New Jersey lawyer Harold Cassidy has made a career of meddling in state legislatures, including South Dakota's, promoting restrictions on abortion that deny women their rights to privacy and bodily autonomy.
But he evidently hasn't made a good living at it. RH Reality Check reports that Cassidy and his wife have racked up millions of dollars in unpaid taxes and debts since the late 1980s. Cassidy tells RHRC that his finances are none of their business. Rep. Peggy Gibson (D-22/Huron) and Sen. Angie Buhl O'Donnell (D-15/Sioux Falls), two of the women into whose private business Cassidy eagerly pokes his the public nose, note the obvious irony:
Upon learning of Cassidy’s financial track record, South Dakota Rep. Peggy Gibson (D-Huron) called the attorney a “hypocrite.”
“He’s so financially irresponsible and yet he’s supposed to be this big ‘savior’ of women,” Gibson said. “He can’t manage his own affairs. Why would he be able to manage the affairs of South Dakota women, and their most private affairs—their health care and their reproductive decisions?”
State Sen. Angie Buhl O’Donnell (D-Sioux Falls) said it was “unfortunate” that Cassidy had such influence in the state.
“We, as a state, have bought everything that this guy has told us on how to shape policy, about how women should live their lives, when he could clearly use some advice on that front himself,” she said [Sharona Coutts, "Anti-Choice Lawyer Harold Cassidy Owed Millions in Taxes and Debts, Records Indicate," RH Reality Check, 2014.02.11].
Rep. Gibson concludes with today's money quote:
“He’s invasive of women’s private affairs, and then he says his affairs are private, when women have no right to privacy,” she said.
If you can't manage your own pocketbook, if you can't take responsibility for your own debts, don't presume to manage what women do with their bodies.
I've always found it amusing (but not that amusing) that conservative Republicans are supposed to be so big on small government - yet they sure want to stick the government into all my incredibly personal decisions.

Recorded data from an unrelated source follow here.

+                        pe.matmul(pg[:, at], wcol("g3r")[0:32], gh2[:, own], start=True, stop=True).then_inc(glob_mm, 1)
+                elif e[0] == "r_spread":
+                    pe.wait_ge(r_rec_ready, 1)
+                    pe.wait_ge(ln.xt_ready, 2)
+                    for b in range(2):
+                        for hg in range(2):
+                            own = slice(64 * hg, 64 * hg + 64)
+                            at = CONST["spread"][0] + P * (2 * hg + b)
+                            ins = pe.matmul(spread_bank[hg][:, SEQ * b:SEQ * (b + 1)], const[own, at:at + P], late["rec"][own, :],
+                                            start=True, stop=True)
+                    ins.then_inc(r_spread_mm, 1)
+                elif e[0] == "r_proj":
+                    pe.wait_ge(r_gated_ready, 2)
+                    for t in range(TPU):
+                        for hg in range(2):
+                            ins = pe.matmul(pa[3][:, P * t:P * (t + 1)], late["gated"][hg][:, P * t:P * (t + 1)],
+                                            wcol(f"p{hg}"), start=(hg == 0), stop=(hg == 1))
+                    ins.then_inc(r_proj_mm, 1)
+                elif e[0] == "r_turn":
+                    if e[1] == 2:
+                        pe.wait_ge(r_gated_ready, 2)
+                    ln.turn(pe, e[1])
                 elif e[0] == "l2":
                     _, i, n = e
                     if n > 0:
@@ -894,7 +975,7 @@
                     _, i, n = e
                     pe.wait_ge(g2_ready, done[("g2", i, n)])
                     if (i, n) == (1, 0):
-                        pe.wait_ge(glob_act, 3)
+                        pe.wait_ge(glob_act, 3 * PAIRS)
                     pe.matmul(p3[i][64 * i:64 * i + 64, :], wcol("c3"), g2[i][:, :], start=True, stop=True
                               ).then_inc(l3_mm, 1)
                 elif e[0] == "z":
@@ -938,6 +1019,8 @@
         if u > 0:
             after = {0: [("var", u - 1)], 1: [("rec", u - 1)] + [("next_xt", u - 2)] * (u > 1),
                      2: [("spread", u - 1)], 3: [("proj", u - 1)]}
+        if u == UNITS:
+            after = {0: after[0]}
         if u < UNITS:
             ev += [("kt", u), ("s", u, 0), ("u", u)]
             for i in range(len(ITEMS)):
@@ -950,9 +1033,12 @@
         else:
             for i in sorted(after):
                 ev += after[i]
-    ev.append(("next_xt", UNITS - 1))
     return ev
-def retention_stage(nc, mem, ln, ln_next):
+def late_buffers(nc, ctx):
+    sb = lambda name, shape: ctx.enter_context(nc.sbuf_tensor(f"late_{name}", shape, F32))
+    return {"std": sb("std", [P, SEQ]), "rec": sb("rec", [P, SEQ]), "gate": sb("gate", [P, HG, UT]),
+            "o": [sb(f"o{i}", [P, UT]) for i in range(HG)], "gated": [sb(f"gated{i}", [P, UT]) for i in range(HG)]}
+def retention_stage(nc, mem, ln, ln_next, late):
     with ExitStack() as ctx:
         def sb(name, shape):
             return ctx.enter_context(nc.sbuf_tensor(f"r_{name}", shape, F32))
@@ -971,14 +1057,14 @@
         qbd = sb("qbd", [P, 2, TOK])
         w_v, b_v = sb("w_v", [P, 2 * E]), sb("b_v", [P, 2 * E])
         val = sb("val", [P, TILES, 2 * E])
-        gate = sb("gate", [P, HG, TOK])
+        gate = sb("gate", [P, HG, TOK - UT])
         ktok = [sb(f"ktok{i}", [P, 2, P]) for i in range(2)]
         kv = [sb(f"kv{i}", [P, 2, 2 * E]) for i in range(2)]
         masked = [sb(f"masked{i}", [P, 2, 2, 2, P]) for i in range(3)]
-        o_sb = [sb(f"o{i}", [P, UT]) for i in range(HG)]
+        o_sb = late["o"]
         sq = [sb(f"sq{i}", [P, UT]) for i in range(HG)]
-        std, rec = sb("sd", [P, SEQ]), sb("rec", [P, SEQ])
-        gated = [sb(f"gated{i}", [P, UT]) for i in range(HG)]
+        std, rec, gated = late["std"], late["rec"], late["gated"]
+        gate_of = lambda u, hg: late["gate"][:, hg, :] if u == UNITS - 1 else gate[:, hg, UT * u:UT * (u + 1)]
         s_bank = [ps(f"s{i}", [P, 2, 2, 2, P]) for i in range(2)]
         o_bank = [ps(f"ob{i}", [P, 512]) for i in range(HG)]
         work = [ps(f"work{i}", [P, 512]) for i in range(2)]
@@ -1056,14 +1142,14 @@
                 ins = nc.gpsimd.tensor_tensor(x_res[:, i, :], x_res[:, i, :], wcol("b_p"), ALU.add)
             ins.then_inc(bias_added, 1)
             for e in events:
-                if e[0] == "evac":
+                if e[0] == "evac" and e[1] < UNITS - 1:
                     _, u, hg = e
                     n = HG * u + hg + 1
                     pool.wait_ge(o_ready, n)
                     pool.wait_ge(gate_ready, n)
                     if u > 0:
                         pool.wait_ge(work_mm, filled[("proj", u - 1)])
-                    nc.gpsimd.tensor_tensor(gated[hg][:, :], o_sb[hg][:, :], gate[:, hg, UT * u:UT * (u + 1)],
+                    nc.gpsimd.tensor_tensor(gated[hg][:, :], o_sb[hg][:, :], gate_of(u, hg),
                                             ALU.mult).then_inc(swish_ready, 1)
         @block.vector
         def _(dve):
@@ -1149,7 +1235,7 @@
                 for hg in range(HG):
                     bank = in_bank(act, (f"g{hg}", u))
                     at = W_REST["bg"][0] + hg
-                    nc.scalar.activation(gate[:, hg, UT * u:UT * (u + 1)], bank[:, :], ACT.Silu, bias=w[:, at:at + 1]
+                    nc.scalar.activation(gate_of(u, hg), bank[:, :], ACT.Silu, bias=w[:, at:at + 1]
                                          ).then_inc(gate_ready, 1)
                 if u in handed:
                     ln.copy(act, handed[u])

Fascinating segment about Revangelicalism on WNYC's The Takeaway:
Let's take all religion out of politics and then we can seek common ground.
Oh, the irony!
Good read IP
back atcha, bill.
That was a very good link Larry. Thanks.
I have been acquainted with various evangelical folks most of my life. What I've observed repeatedly is that there are wide variations.
There have always been evangelicals who care very much about the environment, equal rights and respect for women and LBTGs. There have always been evangelicals who could care less care about the environment, equal rights and respect for women and LBTGs.

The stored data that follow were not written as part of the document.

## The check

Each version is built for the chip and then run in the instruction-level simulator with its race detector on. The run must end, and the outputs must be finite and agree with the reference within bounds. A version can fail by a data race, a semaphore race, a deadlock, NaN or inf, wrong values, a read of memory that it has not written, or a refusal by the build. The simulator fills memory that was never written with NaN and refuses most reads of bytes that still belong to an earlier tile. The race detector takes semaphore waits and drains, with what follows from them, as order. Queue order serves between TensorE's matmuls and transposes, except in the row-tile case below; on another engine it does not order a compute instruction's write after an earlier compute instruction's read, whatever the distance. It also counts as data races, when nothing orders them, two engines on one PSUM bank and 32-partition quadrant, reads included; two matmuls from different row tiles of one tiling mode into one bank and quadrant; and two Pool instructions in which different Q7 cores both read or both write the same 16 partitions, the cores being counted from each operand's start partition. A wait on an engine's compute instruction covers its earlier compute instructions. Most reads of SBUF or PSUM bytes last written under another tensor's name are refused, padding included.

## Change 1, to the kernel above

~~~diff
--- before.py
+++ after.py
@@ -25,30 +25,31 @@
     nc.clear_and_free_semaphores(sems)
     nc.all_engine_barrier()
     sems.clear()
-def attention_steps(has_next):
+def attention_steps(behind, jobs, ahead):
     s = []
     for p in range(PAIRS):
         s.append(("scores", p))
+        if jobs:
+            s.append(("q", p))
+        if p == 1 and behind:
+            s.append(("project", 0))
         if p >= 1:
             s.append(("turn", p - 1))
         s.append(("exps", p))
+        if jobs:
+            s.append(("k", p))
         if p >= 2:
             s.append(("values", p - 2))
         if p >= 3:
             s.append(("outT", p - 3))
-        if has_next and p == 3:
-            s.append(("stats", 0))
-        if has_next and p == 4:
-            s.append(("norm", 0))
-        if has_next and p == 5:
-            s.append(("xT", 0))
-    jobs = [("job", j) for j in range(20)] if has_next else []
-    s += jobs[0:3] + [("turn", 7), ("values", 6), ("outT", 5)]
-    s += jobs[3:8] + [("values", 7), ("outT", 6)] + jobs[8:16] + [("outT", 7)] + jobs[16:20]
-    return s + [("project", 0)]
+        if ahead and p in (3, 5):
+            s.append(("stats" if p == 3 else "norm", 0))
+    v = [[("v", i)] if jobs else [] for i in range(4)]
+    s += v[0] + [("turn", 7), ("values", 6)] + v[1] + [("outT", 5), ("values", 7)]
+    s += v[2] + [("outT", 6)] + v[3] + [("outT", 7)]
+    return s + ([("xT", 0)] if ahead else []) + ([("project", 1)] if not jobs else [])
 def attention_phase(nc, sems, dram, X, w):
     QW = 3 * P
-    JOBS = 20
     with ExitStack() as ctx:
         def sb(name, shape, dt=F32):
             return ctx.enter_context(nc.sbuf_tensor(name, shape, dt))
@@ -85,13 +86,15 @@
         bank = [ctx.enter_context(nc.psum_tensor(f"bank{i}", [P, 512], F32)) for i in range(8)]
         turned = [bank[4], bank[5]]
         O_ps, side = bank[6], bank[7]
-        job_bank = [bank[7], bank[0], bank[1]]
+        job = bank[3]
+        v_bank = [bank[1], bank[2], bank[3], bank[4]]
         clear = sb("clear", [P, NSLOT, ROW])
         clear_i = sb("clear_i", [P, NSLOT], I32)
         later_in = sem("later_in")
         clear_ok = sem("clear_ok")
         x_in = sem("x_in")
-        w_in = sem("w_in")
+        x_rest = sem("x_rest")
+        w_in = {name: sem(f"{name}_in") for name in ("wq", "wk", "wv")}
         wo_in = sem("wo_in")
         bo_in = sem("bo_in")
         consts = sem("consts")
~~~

This quote from the article is right on the money:
"Tippett emphasized that media attention has focused on people like Pat Robertson and Jerry Falwell, which has skewed public perception of Evangelicals and hasn't given enough of a voice to other leaders like theologian and social activist Ron Sider or Jim Wallis of the Sojourners community."

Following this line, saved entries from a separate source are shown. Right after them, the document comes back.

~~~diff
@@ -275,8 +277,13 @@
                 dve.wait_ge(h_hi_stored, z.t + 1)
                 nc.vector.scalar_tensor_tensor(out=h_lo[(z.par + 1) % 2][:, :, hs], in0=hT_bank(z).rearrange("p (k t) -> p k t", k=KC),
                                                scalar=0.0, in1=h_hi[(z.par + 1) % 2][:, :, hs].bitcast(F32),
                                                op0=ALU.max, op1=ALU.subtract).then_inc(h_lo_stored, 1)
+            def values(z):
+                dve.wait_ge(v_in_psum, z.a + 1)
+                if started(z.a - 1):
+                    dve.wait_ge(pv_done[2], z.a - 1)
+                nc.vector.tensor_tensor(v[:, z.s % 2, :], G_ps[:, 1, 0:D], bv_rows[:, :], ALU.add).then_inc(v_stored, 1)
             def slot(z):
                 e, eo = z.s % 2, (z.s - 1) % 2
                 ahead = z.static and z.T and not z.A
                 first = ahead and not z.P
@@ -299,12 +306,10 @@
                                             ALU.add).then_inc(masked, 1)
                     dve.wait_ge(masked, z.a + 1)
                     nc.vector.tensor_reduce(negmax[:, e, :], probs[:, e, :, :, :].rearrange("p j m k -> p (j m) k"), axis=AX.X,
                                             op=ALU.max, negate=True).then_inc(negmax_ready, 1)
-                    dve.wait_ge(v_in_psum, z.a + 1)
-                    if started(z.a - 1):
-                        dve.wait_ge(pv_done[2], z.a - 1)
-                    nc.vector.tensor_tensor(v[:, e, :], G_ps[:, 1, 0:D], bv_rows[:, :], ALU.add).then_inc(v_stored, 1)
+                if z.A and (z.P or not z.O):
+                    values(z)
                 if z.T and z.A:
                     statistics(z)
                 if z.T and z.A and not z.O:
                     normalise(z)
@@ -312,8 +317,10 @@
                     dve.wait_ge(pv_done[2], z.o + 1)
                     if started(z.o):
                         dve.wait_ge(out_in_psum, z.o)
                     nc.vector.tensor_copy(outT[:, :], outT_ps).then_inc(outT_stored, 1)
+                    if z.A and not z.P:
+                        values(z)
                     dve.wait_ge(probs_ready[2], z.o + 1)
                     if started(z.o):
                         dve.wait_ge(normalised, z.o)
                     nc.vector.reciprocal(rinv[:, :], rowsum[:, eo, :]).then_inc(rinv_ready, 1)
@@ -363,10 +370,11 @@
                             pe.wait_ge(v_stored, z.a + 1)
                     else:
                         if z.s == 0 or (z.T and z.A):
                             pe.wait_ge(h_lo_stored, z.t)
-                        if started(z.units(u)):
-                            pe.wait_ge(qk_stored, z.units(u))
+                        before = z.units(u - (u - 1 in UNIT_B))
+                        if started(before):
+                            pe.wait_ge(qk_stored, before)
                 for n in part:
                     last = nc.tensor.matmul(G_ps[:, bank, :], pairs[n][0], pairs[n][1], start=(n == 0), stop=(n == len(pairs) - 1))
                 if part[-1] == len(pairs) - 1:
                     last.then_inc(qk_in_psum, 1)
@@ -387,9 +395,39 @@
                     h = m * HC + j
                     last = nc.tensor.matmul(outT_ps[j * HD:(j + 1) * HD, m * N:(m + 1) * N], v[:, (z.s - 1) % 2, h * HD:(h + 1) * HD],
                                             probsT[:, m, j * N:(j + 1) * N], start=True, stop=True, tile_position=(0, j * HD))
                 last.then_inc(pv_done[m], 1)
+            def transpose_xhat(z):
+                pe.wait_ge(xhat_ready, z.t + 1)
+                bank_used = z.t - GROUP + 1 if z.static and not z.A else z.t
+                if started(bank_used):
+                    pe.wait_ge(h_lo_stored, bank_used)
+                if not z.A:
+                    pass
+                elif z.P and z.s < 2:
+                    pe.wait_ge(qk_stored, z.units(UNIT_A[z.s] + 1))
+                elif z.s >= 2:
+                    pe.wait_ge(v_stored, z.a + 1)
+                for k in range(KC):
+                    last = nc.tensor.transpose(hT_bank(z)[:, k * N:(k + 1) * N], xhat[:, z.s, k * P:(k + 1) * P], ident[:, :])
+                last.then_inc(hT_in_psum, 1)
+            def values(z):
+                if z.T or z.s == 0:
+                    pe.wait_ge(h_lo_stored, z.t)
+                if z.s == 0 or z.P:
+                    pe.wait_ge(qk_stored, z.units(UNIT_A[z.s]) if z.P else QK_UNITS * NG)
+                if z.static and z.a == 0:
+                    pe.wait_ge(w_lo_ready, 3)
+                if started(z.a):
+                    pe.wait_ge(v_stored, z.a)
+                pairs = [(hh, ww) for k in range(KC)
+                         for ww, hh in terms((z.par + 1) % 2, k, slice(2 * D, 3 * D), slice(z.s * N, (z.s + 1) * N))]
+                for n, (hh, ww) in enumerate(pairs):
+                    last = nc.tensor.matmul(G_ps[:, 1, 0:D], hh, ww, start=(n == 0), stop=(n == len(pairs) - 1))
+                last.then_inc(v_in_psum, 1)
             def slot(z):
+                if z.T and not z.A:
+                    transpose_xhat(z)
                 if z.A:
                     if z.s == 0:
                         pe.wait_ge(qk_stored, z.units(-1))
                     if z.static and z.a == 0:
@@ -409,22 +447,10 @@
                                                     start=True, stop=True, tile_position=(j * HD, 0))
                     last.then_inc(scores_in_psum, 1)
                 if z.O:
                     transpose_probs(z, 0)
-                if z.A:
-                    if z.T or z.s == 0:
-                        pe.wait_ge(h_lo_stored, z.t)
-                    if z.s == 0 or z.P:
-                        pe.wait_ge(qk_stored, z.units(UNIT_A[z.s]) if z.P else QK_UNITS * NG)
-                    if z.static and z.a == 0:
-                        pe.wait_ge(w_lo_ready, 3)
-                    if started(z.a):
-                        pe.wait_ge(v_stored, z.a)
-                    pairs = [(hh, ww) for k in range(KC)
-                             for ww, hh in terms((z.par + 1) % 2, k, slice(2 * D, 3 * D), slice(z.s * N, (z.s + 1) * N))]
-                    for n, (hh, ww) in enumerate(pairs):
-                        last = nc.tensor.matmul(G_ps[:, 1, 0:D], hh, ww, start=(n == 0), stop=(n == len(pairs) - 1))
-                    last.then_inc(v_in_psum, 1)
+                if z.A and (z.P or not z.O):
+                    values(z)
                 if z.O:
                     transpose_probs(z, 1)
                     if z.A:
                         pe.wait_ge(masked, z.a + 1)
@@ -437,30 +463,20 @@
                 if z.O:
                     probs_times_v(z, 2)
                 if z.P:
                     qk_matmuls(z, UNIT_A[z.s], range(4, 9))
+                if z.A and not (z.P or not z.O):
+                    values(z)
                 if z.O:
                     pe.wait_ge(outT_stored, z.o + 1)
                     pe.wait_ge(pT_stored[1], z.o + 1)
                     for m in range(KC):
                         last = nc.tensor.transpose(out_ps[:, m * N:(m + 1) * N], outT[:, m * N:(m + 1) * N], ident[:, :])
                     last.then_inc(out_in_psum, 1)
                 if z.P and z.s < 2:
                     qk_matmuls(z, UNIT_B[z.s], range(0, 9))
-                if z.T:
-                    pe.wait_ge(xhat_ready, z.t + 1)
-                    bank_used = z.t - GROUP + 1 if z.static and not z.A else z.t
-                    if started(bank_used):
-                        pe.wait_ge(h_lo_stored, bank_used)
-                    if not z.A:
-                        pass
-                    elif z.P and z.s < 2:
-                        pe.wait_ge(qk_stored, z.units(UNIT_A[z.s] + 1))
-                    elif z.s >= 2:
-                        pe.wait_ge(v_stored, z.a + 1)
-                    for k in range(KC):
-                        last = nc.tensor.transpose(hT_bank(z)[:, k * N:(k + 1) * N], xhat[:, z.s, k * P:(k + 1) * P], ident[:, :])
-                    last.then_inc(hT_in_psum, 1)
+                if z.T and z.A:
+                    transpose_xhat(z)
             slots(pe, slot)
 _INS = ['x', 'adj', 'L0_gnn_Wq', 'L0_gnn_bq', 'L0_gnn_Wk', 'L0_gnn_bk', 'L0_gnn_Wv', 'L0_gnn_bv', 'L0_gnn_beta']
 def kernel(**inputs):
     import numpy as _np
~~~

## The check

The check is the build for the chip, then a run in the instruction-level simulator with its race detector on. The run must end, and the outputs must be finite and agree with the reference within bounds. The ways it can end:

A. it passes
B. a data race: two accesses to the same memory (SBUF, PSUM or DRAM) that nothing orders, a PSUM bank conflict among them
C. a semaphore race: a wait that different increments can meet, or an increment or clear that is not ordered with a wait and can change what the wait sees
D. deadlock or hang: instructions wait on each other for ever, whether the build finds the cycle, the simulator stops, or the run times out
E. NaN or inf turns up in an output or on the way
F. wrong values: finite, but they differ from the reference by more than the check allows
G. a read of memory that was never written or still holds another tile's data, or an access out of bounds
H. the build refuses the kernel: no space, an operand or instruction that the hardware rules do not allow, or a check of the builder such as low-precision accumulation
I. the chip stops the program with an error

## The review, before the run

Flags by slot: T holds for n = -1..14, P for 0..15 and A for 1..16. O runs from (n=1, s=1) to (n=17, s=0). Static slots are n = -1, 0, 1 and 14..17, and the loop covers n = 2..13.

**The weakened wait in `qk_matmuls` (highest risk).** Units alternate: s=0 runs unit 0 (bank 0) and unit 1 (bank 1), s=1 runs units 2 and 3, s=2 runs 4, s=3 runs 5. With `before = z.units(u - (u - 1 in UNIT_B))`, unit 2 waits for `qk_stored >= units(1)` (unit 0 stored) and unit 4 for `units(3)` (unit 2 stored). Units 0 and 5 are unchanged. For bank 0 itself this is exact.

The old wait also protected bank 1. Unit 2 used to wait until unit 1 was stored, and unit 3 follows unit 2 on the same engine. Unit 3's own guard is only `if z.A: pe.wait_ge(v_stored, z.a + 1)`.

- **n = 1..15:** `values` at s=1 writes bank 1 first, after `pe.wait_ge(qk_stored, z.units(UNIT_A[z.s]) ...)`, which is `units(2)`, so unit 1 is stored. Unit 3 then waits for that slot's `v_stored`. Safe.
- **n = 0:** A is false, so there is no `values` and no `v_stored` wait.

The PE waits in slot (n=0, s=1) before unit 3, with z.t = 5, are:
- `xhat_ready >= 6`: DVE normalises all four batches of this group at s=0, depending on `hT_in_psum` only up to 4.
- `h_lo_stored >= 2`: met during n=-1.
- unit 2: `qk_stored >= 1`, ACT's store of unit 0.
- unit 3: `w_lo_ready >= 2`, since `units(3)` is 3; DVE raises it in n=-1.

If you substitute the word "fundamentalist" for "evangelical", you'll better describe people who attack health clinics that provide abortions, pour money into anti-equal rights politics, and believe Pat Robertson, James Dobson, Tony Perkins, Kenneth Copeland, Joel Ostein and the like are direct prophets of the fundamentalist's version of god. That god is a rageful, vengeful, blood thirsty, monster deity. And Jesus is macho.
Most evangelicals are fine people in general. I have theological disagreements with them in some areas, but that's not a problem.
Like my grandma would say, "some people have no shame".